While an amputee operates the robotic hand, Emmanuelle Tognoli, Ph.D., associate research professor at the Center for Complex Systems and Brain Sciences, will use electroencephalography (EEG) to monitor the amputee’s somatosensory cortex, the area of the brain that processes information about pressure, vibrations and spatial patterning. This noninvasive technique will allow the team to safely and objectively quantify the amputee’s perception of touch.
The team is certainly not the first to study how electrical stimulation improves prosthetic use. Multiple researchers have collected these kind of data, frequently by implanting a chip in an amputee rather than using an external armband — a procedure that is not only costly and invasive, but also constrained, as data are limited to a single subject. What’s new about Engeberg’s approach is that it allows the team to work with multiple amputees and different robotic hands, stimulating thousands of nerves according to different types of movements, thus generating a lot of data in a short period of time.
“Receptors in hands that can sense are very complicated,” Tognoli said. “By studying the nerves in vitro, we can test richer ways to restore communication of tactile information. It’s a very fruitful way to test the interaction between plasticity at the neuron level, and perception, behavior and action of the whole person.”
The National Science Foundation initially funded the project in 2013. FAU’s Institute for Sensing and Embedded Network Systems Engineering added a seed grant.
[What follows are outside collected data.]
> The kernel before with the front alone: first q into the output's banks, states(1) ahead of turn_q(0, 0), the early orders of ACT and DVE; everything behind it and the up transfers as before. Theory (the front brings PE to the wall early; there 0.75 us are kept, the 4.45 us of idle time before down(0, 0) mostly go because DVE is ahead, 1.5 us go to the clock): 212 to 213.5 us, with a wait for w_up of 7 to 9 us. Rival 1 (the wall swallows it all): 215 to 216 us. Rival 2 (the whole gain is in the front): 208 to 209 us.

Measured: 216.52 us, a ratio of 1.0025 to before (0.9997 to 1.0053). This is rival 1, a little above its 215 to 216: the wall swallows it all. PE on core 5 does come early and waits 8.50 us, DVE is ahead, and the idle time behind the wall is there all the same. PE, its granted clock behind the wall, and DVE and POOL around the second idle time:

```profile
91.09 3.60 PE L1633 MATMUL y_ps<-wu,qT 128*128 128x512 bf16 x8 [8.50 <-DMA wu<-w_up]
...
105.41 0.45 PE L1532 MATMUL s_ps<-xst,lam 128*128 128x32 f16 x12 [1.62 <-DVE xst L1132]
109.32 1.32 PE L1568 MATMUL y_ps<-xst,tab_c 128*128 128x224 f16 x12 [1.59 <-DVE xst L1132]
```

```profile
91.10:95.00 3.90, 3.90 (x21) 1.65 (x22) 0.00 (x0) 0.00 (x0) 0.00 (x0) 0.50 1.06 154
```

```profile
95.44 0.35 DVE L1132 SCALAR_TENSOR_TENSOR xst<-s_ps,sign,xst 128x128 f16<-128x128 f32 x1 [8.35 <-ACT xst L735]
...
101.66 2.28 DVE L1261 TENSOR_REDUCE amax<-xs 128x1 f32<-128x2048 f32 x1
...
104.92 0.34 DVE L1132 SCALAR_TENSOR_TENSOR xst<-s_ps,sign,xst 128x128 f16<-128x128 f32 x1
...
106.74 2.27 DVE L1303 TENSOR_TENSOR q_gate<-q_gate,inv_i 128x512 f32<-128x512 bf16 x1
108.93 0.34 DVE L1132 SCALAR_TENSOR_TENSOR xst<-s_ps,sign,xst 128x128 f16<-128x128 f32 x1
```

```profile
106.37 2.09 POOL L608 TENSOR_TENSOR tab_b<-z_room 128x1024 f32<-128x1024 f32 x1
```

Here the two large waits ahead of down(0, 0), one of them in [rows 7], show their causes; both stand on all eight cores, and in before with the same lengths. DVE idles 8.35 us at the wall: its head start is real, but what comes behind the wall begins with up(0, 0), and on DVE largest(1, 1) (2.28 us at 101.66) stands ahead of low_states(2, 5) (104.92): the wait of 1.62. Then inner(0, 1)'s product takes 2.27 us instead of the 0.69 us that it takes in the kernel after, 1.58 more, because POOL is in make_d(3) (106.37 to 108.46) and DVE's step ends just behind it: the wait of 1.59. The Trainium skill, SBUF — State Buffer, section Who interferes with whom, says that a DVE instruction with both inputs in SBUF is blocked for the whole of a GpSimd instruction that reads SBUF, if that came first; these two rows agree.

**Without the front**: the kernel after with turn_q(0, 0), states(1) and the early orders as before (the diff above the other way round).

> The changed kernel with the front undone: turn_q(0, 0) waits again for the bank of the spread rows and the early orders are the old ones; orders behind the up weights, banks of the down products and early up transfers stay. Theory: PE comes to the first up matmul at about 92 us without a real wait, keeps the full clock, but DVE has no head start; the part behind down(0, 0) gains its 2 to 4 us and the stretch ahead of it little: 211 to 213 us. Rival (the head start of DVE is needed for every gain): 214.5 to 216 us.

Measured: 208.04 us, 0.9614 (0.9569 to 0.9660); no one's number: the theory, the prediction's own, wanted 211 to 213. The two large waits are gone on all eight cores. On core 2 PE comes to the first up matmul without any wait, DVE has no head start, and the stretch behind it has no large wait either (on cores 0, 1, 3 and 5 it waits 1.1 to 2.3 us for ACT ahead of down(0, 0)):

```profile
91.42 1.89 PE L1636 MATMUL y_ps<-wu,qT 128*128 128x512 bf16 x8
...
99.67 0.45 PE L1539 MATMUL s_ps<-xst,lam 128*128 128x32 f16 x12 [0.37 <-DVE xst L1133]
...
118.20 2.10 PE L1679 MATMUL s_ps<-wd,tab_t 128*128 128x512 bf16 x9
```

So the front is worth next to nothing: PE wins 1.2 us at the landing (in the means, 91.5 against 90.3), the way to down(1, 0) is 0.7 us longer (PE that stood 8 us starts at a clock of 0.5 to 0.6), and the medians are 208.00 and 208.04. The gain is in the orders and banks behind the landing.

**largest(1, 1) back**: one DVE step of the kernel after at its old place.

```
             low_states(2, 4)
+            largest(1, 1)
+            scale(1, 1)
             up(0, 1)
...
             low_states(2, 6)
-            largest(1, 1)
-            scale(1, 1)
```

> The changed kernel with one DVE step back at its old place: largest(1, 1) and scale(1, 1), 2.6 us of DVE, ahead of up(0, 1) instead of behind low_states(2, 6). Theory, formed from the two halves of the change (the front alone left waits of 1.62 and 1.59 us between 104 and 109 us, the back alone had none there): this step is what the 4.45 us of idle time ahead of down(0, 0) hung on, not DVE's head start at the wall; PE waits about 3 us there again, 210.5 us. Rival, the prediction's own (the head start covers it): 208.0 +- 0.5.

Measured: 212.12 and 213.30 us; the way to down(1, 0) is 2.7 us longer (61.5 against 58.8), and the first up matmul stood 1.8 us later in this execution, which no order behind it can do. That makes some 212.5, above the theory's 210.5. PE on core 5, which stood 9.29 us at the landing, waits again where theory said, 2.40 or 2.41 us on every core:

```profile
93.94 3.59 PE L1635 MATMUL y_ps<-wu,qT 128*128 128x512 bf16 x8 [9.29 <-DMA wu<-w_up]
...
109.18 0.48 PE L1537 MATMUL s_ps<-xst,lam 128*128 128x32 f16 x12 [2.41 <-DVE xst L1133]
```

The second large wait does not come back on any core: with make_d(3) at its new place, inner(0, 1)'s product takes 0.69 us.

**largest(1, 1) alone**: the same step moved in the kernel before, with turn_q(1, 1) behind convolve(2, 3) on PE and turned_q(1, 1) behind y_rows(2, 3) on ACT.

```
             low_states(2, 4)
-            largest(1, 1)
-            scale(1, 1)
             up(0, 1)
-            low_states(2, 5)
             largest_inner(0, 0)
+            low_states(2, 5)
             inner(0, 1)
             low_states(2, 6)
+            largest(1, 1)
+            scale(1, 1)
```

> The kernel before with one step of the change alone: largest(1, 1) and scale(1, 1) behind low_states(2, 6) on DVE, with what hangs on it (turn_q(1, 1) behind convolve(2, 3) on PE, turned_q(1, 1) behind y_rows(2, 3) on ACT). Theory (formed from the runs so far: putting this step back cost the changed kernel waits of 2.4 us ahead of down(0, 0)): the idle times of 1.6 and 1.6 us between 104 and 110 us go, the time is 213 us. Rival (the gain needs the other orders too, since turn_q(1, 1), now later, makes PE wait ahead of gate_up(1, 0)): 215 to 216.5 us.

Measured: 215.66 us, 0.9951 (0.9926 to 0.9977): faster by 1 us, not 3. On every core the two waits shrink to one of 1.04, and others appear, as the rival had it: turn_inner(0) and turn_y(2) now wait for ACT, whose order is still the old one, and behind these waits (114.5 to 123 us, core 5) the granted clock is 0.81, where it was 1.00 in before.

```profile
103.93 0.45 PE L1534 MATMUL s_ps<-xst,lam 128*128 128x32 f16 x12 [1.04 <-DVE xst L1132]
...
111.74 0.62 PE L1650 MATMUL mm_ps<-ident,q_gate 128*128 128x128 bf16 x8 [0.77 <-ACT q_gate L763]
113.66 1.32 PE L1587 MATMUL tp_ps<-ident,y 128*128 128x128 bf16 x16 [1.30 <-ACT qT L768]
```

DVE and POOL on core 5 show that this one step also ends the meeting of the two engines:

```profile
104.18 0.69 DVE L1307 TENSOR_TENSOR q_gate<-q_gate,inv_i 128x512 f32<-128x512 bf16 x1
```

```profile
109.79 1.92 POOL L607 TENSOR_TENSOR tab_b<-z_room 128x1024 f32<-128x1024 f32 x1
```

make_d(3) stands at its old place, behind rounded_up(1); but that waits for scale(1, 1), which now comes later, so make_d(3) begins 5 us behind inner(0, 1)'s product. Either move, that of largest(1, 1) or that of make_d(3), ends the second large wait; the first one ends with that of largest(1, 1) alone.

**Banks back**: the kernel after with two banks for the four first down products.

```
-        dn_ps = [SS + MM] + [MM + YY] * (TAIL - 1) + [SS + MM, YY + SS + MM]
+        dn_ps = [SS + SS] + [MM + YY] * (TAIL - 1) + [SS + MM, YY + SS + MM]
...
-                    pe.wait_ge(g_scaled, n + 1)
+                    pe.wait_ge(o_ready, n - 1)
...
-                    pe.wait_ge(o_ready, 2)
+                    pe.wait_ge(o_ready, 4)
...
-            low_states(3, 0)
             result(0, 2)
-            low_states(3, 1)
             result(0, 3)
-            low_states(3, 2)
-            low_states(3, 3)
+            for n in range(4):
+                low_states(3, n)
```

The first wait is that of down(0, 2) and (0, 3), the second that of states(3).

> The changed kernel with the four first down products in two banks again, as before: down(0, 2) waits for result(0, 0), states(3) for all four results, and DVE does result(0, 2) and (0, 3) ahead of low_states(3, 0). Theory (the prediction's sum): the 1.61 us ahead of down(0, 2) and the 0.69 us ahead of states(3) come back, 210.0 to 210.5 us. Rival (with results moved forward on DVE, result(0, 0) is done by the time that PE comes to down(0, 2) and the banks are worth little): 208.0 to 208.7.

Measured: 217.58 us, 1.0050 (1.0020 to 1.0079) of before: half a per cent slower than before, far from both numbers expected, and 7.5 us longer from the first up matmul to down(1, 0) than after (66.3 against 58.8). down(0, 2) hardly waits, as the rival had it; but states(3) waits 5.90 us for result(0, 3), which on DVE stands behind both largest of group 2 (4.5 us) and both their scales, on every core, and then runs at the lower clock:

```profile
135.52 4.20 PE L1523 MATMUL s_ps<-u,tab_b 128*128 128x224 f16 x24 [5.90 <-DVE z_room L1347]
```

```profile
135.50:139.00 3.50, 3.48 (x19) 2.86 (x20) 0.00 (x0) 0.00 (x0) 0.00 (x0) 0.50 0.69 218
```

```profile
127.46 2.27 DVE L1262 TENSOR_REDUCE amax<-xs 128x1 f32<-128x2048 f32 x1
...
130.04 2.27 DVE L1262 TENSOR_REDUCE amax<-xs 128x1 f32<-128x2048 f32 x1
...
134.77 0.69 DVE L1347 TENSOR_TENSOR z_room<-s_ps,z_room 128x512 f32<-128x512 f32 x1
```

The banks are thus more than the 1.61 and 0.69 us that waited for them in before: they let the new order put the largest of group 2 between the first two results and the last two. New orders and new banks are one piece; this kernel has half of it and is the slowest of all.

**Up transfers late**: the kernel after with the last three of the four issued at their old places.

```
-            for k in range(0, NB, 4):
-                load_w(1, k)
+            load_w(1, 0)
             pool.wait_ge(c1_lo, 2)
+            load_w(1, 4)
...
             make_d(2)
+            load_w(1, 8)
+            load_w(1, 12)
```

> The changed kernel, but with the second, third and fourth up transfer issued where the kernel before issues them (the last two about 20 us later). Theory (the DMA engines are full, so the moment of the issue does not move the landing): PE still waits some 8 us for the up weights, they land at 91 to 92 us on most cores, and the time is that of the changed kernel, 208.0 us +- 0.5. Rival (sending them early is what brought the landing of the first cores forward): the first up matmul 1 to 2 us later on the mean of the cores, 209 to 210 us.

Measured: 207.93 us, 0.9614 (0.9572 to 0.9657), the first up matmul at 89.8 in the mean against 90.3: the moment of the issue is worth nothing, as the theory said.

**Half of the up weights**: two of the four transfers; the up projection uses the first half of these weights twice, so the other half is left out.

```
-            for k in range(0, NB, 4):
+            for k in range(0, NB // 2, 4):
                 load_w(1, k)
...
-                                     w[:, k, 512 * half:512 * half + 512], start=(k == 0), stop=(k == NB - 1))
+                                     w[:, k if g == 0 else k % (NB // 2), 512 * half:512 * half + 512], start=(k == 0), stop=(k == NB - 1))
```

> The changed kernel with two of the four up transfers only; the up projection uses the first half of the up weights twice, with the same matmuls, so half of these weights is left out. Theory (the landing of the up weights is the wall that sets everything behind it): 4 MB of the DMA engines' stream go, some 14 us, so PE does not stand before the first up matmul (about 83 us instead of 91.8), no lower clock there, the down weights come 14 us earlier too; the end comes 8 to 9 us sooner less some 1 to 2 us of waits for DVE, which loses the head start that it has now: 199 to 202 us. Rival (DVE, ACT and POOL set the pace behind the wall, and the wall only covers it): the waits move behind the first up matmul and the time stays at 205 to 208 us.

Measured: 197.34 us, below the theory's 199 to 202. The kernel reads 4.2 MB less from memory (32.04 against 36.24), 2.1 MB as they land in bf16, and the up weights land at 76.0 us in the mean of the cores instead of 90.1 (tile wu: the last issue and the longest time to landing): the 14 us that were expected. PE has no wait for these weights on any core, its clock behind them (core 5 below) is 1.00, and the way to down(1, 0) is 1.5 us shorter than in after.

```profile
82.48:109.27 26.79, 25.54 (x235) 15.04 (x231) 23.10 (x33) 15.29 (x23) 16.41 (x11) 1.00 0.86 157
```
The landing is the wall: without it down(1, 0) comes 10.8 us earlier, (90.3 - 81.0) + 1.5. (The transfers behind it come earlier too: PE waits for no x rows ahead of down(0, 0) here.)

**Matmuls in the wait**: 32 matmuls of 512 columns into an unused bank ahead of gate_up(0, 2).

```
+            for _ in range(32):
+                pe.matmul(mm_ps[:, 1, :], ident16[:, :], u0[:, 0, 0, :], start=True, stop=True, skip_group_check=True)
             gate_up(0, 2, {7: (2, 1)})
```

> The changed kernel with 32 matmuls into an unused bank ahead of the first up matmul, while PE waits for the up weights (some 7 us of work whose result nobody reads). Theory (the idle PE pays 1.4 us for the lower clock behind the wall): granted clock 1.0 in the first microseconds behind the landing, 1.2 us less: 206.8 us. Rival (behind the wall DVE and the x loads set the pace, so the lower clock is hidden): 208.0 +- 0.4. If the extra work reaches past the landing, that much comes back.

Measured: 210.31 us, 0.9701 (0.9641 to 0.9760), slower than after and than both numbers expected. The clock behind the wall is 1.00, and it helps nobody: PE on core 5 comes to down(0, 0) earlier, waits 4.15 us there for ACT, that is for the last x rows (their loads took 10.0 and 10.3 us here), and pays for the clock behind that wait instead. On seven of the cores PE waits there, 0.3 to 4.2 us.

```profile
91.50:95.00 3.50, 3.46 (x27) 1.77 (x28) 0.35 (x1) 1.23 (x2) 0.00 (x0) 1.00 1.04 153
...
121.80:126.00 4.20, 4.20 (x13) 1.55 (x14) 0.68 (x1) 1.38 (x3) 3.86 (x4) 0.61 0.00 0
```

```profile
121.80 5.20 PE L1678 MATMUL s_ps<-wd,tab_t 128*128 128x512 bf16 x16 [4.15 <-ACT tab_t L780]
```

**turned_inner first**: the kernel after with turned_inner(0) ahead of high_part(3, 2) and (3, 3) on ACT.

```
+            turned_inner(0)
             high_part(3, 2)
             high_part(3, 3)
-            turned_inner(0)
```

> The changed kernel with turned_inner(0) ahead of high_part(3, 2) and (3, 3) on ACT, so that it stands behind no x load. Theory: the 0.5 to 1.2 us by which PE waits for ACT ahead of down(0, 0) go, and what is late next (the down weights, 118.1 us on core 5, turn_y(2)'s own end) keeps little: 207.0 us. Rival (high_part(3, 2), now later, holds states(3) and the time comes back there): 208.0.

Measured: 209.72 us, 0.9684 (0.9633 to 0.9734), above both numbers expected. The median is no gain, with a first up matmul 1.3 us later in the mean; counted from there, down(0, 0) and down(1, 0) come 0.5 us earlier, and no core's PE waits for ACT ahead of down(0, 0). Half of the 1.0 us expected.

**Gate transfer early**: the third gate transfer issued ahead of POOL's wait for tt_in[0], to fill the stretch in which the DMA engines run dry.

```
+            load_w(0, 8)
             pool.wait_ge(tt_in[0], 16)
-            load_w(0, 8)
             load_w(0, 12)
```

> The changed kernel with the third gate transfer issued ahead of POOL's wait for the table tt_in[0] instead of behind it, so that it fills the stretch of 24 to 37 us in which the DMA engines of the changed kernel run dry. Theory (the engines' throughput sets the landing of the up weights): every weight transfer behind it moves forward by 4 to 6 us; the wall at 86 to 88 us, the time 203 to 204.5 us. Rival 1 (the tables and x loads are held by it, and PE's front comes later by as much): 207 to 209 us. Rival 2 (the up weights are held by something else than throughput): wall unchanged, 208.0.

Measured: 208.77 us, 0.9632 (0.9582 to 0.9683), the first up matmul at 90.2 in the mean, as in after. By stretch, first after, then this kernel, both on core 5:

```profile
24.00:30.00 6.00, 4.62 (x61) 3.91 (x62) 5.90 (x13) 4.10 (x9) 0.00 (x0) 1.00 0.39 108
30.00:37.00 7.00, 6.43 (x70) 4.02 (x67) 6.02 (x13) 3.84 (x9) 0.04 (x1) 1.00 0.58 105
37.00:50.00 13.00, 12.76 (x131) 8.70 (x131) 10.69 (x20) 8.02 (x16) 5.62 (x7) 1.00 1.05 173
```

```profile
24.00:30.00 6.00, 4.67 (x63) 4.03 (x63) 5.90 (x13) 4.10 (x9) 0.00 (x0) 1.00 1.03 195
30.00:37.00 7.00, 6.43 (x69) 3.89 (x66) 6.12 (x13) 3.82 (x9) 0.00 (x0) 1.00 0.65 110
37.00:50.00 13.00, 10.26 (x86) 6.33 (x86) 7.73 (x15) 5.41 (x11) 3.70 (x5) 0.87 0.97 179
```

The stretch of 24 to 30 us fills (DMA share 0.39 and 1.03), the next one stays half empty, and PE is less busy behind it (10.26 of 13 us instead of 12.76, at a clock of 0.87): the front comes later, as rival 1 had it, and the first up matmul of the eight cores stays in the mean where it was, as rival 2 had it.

In October 2017, the NIH awarded the researchers a $1.3 million grant.
While the study’s application to neuroprosthetics is clear, the research is also relevant wherever damaged nerves can regenerate and form new connections: the high school gymnast who returns to competitions after recuperating from a spinal fracture, later landing a college scholarship. The paralyzed father taking his child to a sporting event will once again feel his child’s hand in his while ascending the bleachers.